Dr Masters explained that not enough NHS hospitals can provide surgical abortions, partly because of a lack of medical training.
Professor Lesley Regen, chair of the RCOG abortion taskforce, said the situation got worse during the pandemic when there was an increase in late abortions as many women were being told “no you can’t have anything” by local services.
She said: “It’s very important for this country not to become complacent about it [access to abortion services]. Things can move quite quickly, as you can see in the States, when the anti-choice lobby are involved, and I think that’s quite important that we understand that women should have reproductive choices, in my opinion.”
Talking about the lack of trained doctors, she warning there would be few replacements when her generation retires.
A ‘daunting’ journey
In several reports from 2021 and 2022, the Care Quality Commission raised concerns over independent abortion provider BPAS, which included long waiting times, women having to travel long distances and a lack of staff in some clinics.
Amelia Louli, who is based in Penrith, said she was forced to make the 100-mile journey to Liverpool in 2020 for a surgical abortion.
The mother-of-three, who is a single parent, decided to get her abortion through BPAS, as she was told she would have to wait for three or four weeks for an initial appointment if she went through a hospital.

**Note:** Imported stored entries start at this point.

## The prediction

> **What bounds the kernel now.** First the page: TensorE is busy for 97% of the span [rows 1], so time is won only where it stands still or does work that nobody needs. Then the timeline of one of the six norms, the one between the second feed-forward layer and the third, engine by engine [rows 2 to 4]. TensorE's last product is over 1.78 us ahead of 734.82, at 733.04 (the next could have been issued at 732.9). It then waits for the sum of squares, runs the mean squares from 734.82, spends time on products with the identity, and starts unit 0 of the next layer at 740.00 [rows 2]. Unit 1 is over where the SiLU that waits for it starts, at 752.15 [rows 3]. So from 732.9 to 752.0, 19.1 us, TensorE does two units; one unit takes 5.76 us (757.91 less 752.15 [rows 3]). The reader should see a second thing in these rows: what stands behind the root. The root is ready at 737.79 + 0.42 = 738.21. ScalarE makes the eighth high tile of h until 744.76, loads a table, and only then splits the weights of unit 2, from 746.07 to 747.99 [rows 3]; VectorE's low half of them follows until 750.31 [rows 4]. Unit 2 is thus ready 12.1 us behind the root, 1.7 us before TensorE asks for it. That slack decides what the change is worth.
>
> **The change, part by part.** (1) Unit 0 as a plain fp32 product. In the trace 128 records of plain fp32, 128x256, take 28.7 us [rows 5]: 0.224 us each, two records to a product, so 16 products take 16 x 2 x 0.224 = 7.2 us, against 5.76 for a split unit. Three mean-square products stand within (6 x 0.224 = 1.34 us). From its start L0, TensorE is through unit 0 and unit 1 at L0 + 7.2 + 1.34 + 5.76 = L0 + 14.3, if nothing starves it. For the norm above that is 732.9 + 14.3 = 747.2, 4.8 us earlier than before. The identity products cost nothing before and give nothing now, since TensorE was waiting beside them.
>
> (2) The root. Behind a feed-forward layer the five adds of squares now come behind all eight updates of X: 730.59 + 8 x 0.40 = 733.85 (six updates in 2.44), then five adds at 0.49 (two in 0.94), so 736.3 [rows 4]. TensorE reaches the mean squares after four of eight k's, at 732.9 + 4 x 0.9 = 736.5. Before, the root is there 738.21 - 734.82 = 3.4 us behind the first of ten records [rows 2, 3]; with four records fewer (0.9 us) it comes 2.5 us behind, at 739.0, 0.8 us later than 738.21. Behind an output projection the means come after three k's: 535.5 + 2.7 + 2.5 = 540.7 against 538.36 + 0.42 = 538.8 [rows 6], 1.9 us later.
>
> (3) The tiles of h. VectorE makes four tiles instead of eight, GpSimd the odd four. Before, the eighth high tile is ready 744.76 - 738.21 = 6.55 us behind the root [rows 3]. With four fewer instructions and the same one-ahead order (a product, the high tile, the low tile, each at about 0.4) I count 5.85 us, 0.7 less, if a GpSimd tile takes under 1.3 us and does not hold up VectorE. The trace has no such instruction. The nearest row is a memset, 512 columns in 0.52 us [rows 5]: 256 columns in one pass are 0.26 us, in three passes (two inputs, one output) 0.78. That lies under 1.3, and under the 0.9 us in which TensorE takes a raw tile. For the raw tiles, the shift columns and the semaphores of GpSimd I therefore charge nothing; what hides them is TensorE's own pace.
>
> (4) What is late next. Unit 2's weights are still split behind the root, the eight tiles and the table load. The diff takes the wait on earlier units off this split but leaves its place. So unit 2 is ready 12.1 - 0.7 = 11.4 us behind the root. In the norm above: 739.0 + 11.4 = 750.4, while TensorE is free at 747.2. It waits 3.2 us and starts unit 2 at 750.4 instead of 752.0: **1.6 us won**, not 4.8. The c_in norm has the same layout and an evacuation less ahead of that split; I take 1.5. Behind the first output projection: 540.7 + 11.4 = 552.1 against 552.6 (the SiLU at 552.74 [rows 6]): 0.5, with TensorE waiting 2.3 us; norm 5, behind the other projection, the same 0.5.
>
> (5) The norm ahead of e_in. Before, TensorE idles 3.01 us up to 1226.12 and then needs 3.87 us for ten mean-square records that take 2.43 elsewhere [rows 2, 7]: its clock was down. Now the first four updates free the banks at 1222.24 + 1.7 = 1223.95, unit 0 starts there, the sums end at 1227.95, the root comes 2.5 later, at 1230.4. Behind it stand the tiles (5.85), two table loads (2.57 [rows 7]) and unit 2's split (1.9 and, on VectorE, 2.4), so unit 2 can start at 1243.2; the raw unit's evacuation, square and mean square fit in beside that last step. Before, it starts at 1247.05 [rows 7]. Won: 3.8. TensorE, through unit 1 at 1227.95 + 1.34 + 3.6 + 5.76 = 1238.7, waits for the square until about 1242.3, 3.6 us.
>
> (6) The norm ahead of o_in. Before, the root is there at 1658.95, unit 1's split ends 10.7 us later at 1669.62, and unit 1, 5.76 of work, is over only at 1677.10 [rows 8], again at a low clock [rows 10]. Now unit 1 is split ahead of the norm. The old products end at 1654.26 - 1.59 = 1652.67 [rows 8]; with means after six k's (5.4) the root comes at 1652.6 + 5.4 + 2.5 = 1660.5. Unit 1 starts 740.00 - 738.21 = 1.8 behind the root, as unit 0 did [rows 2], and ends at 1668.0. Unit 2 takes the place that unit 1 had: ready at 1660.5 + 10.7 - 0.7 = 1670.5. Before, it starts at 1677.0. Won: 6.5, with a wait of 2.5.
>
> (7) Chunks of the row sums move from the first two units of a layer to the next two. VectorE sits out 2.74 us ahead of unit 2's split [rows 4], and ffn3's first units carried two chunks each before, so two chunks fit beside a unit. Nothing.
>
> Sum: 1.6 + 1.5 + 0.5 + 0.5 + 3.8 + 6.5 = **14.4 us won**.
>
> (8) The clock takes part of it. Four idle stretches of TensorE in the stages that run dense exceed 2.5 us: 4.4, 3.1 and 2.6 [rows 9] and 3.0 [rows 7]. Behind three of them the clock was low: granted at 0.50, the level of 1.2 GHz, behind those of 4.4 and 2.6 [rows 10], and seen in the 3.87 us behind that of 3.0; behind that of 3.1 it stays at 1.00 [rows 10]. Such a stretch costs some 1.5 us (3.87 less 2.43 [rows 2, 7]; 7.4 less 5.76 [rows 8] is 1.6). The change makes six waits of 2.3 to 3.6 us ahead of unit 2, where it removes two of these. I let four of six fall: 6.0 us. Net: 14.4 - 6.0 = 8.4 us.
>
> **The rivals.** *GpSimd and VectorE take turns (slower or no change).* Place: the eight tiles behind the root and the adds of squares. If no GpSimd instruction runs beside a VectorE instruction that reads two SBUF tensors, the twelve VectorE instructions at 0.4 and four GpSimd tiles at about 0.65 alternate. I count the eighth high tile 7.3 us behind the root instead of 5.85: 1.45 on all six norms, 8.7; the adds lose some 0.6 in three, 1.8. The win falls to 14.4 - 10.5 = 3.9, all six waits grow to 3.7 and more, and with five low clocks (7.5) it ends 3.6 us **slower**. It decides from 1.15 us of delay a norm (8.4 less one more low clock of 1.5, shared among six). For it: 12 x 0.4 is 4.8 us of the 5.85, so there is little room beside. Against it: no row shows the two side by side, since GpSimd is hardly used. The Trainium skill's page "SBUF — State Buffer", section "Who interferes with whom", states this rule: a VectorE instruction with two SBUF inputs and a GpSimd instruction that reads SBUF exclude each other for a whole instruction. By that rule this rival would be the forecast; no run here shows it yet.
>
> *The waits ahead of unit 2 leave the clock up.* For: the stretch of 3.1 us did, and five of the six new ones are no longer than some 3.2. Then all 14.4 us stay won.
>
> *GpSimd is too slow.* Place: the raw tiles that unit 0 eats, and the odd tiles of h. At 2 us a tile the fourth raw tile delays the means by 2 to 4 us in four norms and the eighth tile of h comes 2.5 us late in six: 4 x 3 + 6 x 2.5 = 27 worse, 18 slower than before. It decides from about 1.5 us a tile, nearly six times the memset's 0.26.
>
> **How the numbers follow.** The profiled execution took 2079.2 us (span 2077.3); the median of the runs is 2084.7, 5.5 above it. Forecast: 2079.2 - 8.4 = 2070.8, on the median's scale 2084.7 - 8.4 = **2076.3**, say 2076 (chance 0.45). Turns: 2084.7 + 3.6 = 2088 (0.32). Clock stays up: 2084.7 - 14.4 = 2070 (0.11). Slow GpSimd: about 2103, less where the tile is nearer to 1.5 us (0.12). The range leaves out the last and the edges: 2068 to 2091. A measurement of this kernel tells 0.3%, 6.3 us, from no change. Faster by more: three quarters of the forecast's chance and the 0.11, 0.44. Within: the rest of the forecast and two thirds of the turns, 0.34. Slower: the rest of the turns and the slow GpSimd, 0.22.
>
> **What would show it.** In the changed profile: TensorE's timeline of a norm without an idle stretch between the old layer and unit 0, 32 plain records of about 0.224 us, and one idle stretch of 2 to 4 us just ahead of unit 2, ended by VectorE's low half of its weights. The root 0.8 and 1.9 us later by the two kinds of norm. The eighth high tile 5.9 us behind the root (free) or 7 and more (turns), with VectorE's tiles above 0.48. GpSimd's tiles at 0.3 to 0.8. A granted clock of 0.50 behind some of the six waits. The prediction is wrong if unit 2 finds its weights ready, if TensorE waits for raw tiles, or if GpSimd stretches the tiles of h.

Ms Louli, 36, added: “I was just so sick. For all of my pregnancies, I suffered from really extreme sickness.
“I’m a working single parent with three kids so every day that I was sick, it was debilitating and too difficult to cope with, so I chose to travel.”
Ms Louli, who is doing a PhD about abortions, said she had to get a friend to look after her children while she was away – adding that her appointment was at 10.30am in the morning but she did not make it into the theatre for the procedure until 4.30pm as it was so busy.
It was “daunting” knowing she was “a long way from home” in case anything went wrong, she added.
“It was tiring,” Ms Louli said. “It was expensive. I didn’t get reimbursed for costs and the hard thing is I did have complications a couple of weeks after and I ended up in hospital for five days in Carlisle.”
A Department of Health and Social Care spokesperson said: “Ensuring women can access abortion services in a safe, secure way is essential.
“We continue to work on plans to improve sexual and reproductive health services, including access to long acting reversible contraception, and will publish a sexual and reproductive health action plan later this year.”